The following code was the victim of the Primitive Obsession antipattern combined with an evil naming scheme. Conceptually, what could it possibly do? Assume the code is written in relation to the development of a card game.
public static void main(String[] args) {
Random r = new Random();
int[] cs = new int[10];
int i = 0;
while (i < 10) {
int c = r.nextInt(52);
while (c % 13 > 10) {
c = r.nextInt(52);
}
cs[i] = c;
i++;
}
int s = 0;
for (int j : cs) {
s += j % 13 + 1;
}
System.out.println("Result: " + s);
}Refactor this code to use the Card, Suit, and Rank types to clean up the implementation. For this exercise, the process is more important than the outcome. Using IDE tools, start by renaming variables intelligently, then introduce high-level types as appropriate. Use your solution to Exercise 3.
Add a method to class Card that returns the next card in a circular sequence defined by the order of ranks and suits. For example, the card that follows the Two of Clubs is the Three of Clubs, and the card that follows the King of Hearts is the Ace of Clubs.

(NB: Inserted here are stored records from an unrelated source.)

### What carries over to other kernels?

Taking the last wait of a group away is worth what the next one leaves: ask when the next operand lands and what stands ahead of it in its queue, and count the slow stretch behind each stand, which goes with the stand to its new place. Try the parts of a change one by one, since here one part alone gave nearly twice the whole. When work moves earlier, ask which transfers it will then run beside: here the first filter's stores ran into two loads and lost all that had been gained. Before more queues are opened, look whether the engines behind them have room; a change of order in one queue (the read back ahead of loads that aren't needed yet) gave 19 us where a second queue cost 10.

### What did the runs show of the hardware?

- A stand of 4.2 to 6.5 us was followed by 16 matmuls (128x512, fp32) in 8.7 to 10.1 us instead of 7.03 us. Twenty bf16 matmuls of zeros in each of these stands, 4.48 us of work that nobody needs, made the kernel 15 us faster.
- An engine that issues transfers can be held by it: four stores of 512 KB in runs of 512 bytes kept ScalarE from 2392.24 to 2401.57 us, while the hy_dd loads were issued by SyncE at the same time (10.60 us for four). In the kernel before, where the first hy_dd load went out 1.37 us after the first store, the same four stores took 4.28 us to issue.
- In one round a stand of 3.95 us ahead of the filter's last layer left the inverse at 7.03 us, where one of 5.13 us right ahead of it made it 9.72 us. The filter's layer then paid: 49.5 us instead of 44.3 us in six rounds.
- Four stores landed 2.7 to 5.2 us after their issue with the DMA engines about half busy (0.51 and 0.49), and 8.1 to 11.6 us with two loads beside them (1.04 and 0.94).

Modify class Card to support the concept of a "Joker" (a special card that is not in any suit) while keeping the class as encapsulated as possible.

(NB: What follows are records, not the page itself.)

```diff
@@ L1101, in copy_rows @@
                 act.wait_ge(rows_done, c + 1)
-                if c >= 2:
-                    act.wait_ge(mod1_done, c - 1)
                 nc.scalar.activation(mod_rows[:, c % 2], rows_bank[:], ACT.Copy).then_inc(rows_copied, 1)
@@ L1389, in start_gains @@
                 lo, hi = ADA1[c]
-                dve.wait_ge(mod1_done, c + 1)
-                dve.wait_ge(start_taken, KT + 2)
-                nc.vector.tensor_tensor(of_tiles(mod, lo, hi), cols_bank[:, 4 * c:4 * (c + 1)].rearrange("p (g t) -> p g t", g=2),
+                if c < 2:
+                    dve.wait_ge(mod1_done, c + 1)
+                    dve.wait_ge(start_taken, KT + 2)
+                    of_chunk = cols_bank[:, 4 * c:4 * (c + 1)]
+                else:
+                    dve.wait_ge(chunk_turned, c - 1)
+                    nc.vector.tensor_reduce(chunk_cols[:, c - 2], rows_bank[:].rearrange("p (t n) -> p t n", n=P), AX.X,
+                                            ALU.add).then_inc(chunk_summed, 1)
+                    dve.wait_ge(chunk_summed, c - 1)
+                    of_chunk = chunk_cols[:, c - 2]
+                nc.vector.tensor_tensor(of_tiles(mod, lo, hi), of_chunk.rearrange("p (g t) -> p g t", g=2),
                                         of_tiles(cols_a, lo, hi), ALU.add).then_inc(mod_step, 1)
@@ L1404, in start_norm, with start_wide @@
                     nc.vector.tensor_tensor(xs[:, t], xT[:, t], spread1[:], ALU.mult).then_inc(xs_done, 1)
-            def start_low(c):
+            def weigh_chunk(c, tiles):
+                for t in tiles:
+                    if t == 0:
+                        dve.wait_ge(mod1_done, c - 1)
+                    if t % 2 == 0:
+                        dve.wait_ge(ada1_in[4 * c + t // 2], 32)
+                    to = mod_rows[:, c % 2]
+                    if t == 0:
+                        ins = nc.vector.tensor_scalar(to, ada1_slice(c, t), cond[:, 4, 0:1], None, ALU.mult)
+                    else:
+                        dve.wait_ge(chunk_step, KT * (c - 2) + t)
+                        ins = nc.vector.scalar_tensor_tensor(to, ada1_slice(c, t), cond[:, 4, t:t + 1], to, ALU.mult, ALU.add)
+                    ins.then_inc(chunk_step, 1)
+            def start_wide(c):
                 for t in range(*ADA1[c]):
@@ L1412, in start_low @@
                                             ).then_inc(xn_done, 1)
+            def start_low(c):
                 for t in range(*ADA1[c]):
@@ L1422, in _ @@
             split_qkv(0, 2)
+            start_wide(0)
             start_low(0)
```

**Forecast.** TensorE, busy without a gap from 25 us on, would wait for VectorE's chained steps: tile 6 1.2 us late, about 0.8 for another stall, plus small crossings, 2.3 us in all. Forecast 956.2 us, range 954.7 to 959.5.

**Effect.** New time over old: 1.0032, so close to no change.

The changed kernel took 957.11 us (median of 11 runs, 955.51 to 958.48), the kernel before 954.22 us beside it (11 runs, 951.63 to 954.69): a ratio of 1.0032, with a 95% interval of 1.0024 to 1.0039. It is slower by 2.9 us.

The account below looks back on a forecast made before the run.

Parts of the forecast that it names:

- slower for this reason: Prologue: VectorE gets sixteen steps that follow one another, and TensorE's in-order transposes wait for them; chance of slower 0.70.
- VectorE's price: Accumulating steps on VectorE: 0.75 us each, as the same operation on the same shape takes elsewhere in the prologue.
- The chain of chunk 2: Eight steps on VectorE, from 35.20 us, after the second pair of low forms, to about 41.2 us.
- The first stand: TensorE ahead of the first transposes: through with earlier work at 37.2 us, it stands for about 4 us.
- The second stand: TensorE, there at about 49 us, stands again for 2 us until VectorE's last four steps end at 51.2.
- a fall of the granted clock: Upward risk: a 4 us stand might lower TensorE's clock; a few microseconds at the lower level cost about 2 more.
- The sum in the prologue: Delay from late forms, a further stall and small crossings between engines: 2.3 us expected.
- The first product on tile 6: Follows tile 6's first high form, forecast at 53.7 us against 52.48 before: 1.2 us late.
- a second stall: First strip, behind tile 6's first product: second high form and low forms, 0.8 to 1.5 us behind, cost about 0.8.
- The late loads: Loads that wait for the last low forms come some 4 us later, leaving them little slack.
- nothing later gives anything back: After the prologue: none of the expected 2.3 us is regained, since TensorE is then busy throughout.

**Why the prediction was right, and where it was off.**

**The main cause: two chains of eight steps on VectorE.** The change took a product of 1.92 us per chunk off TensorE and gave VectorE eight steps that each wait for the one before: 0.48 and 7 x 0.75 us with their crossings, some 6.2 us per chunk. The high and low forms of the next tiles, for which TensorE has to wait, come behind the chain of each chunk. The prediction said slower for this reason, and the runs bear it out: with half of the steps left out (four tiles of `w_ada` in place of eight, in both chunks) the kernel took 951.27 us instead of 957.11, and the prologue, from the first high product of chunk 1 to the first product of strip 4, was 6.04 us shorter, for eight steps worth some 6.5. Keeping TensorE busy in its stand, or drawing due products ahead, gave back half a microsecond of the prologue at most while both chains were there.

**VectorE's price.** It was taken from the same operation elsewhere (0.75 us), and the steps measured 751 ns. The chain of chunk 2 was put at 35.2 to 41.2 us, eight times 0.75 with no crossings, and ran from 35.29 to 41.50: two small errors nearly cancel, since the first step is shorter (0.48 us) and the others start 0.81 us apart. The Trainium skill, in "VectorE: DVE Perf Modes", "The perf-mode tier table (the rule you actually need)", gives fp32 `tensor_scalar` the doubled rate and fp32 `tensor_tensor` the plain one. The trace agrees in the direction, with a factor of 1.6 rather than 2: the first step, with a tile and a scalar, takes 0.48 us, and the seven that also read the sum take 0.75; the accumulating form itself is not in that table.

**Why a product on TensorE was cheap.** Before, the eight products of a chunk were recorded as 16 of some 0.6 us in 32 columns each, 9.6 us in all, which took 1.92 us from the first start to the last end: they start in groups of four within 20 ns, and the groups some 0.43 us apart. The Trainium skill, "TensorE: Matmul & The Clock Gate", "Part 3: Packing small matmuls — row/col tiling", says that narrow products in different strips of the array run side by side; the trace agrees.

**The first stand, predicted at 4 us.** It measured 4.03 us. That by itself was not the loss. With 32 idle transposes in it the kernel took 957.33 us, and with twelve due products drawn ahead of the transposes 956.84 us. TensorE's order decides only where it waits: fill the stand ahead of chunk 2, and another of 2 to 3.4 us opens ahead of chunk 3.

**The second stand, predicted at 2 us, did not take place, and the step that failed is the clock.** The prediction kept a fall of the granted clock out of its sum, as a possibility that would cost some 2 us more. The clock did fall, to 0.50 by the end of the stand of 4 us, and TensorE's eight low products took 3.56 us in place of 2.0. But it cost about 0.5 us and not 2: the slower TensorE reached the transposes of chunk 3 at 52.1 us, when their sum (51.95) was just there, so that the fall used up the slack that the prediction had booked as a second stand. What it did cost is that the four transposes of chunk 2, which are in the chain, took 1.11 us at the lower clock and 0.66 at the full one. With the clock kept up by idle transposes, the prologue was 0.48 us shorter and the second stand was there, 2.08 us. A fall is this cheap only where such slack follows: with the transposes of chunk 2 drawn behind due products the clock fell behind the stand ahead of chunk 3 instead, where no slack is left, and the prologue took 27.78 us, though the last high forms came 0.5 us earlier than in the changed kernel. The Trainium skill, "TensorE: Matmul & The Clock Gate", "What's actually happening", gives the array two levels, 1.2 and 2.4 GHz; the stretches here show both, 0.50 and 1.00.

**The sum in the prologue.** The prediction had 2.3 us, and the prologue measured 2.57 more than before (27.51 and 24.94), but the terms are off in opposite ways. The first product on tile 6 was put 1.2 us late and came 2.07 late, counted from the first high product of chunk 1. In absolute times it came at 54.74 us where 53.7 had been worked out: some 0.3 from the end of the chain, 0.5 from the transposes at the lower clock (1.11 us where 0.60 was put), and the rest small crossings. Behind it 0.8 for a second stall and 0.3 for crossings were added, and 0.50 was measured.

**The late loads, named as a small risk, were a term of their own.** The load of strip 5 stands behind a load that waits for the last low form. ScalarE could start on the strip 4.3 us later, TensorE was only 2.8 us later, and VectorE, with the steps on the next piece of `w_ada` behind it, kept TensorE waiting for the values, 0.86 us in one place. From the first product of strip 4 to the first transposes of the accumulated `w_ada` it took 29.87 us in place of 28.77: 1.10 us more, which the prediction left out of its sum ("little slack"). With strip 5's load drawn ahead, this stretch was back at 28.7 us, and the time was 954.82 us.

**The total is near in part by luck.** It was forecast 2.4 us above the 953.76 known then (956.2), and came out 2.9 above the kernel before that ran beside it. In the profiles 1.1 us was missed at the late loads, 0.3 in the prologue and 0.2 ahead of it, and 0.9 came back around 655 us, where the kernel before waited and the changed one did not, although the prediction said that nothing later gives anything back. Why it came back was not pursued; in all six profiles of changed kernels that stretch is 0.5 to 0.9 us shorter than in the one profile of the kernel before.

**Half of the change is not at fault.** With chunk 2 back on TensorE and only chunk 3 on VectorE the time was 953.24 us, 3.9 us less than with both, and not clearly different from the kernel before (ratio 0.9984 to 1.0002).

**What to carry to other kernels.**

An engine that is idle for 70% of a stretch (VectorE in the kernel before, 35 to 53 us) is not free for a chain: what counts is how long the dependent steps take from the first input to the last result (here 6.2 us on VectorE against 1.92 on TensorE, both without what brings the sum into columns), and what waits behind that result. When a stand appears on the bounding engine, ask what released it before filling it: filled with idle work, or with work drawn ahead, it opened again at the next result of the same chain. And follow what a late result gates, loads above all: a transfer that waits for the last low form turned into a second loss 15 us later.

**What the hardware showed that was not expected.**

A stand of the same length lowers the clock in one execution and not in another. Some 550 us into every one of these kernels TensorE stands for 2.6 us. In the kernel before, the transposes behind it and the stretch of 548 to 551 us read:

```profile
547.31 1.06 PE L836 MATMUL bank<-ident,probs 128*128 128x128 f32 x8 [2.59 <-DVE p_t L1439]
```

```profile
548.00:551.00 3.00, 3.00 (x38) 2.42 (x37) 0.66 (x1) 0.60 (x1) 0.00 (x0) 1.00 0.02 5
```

Further modify your class to support any number of distinct jokers. For example, a "high" joker vs. a "low" joker, or even three jokers, etc. Again, try to keep things encapsulated and respectful of the class design guidelines seen in the chapter.

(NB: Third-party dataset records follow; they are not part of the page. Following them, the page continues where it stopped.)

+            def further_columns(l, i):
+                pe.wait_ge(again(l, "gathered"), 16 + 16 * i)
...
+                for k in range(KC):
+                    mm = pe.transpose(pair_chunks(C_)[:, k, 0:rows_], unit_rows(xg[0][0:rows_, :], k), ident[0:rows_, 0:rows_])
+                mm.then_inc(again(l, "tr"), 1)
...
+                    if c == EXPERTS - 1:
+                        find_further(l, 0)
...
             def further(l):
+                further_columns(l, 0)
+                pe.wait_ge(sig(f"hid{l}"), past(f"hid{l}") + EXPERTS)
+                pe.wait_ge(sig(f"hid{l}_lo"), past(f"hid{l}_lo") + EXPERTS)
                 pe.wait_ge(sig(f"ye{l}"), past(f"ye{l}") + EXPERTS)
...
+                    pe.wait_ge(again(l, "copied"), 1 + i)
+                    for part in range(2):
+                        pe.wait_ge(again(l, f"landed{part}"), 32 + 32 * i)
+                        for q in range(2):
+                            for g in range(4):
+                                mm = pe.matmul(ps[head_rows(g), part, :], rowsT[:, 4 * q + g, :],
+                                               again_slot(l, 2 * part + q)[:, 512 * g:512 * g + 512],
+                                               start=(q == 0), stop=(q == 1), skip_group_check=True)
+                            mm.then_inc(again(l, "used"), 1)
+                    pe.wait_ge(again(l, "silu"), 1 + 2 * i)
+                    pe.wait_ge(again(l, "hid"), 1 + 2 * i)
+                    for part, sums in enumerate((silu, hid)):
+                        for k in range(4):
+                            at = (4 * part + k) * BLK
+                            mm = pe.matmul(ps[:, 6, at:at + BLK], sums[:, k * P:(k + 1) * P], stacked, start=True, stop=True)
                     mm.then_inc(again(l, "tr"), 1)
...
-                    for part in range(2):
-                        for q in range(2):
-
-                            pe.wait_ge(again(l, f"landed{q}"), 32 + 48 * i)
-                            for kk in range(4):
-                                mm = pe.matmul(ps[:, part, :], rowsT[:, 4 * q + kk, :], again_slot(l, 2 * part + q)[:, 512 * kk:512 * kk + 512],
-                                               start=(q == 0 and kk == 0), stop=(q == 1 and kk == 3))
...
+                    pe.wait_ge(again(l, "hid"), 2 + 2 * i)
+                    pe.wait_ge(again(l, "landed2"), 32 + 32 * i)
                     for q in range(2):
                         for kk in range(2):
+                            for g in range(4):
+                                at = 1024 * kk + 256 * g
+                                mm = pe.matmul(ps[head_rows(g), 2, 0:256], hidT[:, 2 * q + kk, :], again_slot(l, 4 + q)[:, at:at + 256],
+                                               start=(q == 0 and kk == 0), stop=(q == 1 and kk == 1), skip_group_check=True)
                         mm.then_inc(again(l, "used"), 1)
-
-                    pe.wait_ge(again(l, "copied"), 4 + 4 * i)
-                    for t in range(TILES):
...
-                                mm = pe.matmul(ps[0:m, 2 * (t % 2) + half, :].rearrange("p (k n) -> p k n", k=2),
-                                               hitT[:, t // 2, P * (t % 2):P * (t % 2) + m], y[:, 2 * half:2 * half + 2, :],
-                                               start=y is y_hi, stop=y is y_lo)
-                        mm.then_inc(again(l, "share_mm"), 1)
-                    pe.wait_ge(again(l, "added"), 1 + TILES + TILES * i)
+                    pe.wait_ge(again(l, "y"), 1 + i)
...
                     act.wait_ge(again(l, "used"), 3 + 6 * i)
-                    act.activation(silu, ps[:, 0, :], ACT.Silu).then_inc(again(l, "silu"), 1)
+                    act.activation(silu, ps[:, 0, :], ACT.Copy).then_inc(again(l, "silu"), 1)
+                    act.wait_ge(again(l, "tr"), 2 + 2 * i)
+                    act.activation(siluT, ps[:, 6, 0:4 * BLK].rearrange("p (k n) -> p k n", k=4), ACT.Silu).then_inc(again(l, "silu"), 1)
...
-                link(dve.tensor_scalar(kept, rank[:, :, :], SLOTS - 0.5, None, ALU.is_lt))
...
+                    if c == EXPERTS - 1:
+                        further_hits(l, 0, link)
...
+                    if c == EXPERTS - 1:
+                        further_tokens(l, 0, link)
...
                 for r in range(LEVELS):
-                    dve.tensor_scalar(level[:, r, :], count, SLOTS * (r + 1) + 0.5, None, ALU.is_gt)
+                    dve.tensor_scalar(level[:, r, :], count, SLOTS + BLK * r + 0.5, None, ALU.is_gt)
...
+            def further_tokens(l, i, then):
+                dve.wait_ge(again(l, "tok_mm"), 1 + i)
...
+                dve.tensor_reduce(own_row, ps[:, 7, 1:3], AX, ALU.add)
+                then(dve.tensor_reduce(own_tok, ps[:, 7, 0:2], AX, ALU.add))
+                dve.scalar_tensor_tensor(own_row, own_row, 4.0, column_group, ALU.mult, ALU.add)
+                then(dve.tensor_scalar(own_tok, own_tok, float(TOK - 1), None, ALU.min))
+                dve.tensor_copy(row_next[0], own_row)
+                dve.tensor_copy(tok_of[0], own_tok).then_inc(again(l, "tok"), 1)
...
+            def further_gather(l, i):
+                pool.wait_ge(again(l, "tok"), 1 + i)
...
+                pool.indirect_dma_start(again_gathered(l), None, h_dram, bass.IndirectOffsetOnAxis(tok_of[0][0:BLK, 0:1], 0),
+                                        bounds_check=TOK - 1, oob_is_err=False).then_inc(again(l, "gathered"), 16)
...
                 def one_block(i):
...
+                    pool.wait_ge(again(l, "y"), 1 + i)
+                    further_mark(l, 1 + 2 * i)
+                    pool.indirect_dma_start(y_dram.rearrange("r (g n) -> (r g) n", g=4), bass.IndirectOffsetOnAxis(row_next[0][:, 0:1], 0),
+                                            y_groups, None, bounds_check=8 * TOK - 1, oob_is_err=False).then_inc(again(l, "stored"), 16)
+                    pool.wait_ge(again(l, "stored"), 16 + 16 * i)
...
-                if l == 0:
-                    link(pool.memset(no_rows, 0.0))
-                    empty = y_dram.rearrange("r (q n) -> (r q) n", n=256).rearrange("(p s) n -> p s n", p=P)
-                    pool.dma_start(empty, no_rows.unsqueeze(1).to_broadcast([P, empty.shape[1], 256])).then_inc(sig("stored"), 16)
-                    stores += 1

Extend the class Deck to include a copy constructor.
Create a new class called MultiDeck that contains a list of decks (some card games require multiple decks). Make the class copyable through a copy constructor. First, make a shallow copy of the decks contained. Use the debugger to confirm that the decks in a multi-deck are shared between an original multi-deck and its copies. Then, use deep copying to make copied multi-decks independent from each other. Use design by contract and the assert statement to clarify the class's interface.
Create a UML Object Diagram of a MultiDeck instance with two decks.
Improve the code of TwelveDays to take advantage of enumerated types.
Hint 1: Remember that you can define fields and methods in enumerated types.
Hint 2: Try implementing your solution using StringJoiner.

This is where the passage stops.